*Your instructions:* The word "factors" turns up on some lines of this data; say how many, and give no other text.

Collected data entries
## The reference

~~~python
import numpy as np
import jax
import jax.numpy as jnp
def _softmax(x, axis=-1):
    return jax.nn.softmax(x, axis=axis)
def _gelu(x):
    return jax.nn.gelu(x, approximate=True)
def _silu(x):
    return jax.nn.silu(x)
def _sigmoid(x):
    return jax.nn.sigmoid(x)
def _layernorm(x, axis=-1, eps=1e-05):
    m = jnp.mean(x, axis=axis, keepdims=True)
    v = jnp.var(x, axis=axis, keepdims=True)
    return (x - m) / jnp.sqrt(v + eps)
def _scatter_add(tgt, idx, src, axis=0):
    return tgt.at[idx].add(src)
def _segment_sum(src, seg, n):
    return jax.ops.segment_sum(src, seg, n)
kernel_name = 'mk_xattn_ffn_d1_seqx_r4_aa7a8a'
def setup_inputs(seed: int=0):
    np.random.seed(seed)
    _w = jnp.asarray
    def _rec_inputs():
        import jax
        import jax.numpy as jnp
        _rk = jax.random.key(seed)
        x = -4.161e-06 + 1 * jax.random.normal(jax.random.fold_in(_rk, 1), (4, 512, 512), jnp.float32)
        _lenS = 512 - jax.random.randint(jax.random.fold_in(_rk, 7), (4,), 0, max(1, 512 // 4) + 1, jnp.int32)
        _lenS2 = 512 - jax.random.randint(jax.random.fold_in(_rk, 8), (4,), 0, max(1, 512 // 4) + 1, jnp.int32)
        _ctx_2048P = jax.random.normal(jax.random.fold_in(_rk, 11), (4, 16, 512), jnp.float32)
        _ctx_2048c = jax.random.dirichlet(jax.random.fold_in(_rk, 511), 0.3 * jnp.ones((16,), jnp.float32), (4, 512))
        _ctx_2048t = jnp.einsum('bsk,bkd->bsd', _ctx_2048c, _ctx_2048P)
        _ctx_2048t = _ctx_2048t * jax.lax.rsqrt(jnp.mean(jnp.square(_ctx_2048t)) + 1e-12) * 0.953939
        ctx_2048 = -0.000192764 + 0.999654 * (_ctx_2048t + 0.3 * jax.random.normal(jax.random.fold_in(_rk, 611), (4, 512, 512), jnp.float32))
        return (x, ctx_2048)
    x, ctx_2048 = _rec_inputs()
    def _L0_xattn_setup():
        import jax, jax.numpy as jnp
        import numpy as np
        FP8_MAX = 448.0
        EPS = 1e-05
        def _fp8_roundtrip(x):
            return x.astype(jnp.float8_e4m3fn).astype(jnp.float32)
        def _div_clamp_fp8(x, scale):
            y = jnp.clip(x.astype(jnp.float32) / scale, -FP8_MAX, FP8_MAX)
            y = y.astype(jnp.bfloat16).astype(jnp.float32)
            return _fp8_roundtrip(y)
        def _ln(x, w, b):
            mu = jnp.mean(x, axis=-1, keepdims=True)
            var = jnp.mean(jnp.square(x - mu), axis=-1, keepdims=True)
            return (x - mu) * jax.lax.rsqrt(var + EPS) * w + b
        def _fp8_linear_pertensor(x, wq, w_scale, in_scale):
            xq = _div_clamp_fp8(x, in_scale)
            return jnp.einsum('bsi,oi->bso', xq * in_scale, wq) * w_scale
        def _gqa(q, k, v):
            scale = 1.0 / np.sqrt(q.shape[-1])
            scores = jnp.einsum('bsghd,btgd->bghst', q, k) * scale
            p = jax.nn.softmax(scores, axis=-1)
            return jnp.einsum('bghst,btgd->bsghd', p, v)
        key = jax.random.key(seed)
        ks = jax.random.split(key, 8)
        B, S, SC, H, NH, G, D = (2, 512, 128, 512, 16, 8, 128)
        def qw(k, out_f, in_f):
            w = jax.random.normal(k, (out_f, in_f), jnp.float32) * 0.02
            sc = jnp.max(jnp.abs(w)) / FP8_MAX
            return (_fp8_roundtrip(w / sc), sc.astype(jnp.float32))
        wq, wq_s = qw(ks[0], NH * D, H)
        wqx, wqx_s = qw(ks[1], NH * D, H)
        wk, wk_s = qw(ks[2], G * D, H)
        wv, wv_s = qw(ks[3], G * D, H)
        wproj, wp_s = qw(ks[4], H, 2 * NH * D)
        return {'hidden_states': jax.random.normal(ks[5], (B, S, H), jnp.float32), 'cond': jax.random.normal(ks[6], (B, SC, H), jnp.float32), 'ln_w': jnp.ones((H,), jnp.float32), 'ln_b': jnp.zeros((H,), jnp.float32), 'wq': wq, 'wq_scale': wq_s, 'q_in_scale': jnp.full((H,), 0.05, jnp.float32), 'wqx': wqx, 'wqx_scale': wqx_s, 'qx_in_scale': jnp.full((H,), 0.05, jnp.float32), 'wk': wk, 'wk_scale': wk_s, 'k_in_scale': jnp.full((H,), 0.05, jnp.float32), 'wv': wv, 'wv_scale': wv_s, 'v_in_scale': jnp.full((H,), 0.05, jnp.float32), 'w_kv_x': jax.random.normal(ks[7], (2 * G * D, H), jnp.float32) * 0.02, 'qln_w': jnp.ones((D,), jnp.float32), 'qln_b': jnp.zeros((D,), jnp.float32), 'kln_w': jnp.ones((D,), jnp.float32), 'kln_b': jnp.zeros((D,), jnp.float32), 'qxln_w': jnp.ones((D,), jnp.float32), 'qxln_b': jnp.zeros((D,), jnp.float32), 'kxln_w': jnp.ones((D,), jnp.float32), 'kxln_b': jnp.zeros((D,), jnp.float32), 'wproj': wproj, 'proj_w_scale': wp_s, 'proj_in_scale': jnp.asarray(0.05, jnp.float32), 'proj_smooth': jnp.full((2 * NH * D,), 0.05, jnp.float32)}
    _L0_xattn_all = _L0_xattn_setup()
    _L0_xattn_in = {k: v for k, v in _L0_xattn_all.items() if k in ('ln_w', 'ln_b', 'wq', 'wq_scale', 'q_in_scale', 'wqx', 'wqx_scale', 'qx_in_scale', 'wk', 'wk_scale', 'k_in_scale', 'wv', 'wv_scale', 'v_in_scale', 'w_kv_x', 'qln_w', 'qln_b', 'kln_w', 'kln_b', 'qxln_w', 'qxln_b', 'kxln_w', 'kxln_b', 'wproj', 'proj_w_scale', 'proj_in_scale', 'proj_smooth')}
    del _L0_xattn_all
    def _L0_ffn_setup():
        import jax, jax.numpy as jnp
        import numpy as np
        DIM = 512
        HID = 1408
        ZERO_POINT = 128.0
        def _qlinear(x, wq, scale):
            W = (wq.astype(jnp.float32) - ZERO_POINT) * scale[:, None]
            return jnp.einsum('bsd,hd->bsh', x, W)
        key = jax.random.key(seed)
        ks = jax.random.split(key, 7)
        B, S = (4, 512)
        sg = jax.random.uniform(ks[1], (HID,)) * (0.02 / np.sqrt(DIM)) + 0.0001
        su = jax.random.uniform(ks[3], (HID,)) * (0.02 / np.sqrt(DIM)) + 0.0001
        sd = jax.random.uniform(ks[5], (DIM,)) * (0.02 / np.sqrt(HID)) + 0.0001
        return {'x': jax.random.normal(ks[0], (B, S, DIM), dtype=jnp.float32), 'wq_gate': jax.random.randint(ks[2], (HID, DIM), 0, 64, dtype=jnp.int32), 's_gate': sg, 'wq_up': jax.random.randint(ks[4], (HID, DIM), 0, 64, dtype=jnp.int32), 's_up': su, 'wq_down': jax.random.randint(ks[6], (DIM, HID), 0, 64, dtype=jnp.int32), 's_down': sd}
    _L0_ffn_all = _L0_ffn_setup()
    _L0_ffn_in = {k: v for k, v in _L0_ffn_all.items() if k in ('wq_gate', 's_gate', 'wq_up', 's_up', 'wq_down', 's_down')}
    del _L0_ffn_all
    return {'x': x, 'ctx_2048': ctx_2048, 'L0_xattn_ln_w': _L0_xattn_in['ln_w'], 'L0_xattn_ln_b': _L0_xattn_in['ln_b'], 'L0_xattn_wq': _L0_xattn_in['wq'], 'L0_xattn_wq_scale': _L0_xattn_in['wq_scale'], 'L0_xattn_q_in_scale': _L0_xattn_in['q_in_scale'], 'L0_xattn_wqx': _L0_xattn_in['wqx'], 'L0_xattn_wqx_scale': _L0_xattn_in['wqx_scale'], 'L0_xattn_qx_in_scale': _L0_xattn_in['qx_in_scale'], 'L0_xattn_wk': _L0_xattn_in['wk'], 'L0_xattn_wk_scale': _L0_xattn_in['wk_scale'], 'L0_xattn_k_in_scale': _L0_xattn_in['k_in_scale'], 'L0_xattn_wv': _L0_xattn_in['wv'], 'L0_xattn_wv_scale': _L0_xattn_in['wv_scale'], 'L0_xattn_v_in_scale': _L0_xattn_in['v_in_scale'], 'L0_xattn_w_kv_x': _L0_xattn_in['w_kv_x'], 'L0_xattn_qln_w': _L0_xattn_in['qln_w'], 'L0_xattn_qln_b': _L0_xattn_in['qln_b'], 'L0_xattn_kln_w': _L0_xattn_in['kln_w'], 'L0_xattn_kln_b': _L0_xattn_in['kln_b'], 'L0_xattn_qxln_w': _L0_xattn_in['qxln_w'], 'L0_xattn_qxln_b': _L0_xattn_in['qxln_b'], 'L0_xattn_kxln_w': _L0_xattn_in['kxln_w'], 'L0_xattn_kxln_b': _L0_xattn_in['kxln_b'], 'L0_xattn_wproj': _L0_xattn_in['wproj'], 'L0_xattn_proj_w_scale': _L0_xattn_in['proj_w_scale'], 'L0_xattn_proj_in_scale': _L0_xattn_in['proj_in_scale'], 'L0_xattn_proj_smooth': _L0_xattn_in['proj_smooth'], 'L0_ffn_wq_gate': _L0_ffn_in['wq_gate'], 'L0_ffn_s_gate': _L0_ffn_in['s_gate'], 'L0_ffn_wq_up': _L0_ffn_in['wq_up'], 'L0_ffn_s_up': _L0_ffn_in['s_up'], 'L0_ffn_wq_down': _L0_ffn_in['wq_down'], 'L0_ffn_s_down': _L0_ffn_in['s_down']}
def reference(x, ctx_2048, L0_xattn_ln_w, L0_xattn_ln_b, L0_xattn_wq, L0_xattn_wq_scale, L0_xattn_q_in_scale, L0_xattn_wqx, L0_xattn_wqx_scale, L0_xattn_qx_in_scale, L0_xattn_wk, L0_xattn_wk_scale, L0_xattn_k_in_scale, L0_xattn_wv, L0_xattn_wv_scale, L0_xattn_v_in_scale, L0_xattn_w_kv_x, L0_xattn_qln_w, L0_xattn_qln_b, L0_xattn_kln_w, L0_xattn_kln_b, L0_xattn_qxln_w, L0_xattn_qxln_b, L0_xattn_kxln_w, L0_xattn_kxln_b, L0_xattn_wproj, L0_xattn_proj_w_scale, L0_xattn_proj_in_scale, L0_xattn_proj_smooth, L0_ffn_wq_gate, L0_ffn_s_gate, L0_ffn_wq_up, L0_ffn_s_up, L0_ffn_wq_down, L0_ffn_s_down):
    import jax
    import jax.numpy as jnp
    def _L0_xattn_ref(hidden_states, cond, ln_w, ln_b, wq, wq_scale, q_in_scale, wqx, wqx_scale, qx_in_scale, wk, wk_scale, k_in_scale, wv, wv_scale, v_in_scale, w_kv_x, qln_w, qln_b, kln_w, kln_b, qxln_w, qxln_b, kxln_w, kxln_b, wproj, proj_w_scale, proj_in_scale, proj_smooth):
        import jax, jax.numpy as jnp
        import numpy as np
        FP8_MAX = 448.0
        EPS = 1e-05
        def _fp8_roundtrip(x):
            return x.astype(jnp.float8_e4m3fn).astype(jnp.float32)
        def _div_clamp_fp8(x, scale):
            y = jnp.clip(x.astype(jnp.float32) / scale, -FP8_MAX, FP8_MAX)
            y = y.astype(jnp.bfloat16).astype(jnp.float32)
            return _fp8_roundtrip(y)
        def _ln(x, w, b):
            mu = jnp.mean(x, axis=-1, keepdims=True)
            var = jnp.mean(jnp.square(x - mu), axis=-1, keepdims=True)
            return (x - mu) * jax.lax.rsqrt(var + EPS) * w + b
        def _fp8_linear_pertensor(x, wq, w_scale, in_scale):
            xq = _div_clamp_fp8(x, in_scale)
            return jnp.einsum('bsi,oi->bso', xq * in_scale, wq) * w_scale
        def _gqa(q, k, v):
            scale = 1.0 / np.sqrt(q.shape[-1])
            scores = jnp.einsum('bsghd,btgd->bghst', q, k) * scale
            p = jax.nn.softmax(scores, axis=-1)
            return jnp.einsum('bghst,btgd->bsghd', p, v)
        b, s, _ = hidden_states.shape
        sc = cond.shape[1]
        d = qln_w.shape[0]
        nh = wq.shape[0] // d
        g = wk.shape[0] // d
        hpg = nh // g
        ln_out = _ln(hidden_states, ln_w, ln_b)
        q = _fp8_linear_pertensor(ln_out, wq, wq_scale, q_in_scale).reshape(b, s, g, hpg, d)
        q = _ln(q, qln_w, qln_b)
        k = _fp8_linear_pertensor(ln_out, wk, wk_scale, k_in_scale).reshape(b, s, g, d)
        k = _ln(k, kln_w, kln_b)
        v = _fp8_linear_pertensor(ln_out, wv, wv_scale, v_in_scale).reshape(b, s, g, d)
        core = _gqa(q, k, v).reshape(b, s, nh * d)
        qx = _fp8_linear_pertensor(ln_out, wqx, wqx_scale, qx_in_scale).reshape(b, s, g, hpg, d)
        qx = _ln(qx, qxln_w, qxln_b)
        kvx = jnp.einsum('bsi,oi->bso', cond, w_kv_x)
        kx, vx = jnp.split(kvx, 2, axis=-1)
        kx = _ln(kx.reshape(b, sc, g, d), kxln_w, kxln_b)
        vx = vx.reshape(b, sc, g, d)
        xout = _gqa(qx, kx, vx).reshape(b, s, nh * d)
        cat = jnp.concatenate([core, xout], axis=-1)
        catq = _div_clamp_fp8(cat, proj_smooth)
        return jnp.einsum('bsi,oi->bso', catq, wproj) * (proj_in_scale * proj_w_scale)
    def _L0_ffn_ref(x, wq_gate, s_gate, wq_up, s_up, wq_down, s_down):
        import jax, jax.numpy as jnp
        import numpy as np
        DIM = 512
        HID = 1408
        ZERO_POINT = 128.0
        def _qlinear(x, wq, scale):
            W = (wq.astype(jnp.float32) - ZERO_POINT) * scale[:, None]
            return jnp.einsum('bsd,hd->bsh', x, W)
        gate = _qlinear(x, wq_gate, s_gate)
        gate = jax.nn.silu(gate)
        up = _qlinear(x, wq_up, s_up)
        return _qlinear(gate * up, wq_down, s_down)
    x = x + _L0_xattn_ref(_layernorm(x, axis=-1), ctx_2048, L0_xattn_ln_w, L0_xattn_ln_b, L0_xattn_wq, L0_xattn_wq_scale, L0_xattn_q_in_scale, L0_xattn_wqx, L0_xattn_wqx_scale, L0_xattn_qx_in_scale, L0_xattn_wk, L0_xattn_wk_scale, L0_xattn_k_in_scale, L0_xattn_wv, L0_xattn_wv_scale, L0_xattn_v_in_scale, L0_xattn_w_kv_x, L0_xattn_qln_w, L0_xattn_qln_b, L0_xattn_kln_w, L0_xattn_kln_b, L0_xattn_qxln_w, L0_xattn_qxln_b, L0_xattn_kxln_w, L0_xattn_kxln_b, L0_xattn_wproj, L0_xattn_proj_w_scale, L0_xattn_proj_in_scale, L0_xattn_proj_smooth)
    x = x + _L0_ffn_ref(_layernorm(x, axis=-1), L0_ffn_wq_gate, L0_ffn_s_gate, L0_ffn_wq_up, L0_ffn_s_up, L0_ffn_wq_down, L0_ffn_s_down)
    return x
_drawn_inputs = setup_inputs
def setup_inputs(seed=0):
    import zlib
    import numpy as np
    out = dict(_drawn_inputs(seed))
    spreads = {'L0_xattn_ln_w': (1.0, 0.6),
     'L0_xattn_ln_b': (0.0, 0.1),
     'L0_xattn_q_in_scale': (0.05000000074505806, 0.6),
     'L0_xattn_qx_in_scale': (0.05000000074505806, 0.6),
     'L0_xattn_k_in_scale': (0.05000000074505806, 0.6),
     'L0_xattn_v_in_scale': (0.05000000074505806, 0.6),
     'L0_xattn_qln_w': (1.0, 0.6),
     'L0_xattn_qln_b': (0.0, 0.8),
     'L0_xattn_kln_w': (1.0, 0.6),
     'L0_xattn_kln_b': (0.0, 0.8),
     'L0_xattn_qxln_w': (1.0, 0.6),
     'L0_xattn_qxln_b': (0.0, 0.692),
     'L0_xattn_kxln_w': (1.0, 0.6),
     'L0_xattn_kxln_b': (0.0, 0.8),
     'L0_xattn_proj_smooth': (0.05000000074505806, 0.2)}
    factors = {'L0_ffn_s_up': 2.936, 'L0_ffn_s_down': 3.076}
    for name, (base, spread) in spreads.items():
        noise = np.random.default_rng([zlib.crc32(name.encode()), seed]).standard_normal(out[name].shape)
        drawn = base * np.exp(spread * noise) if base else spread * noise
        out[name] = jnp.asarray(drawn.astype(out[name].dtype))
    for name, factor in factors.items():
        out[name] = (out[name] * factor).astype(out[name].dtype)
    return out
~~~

*Your solution:* 2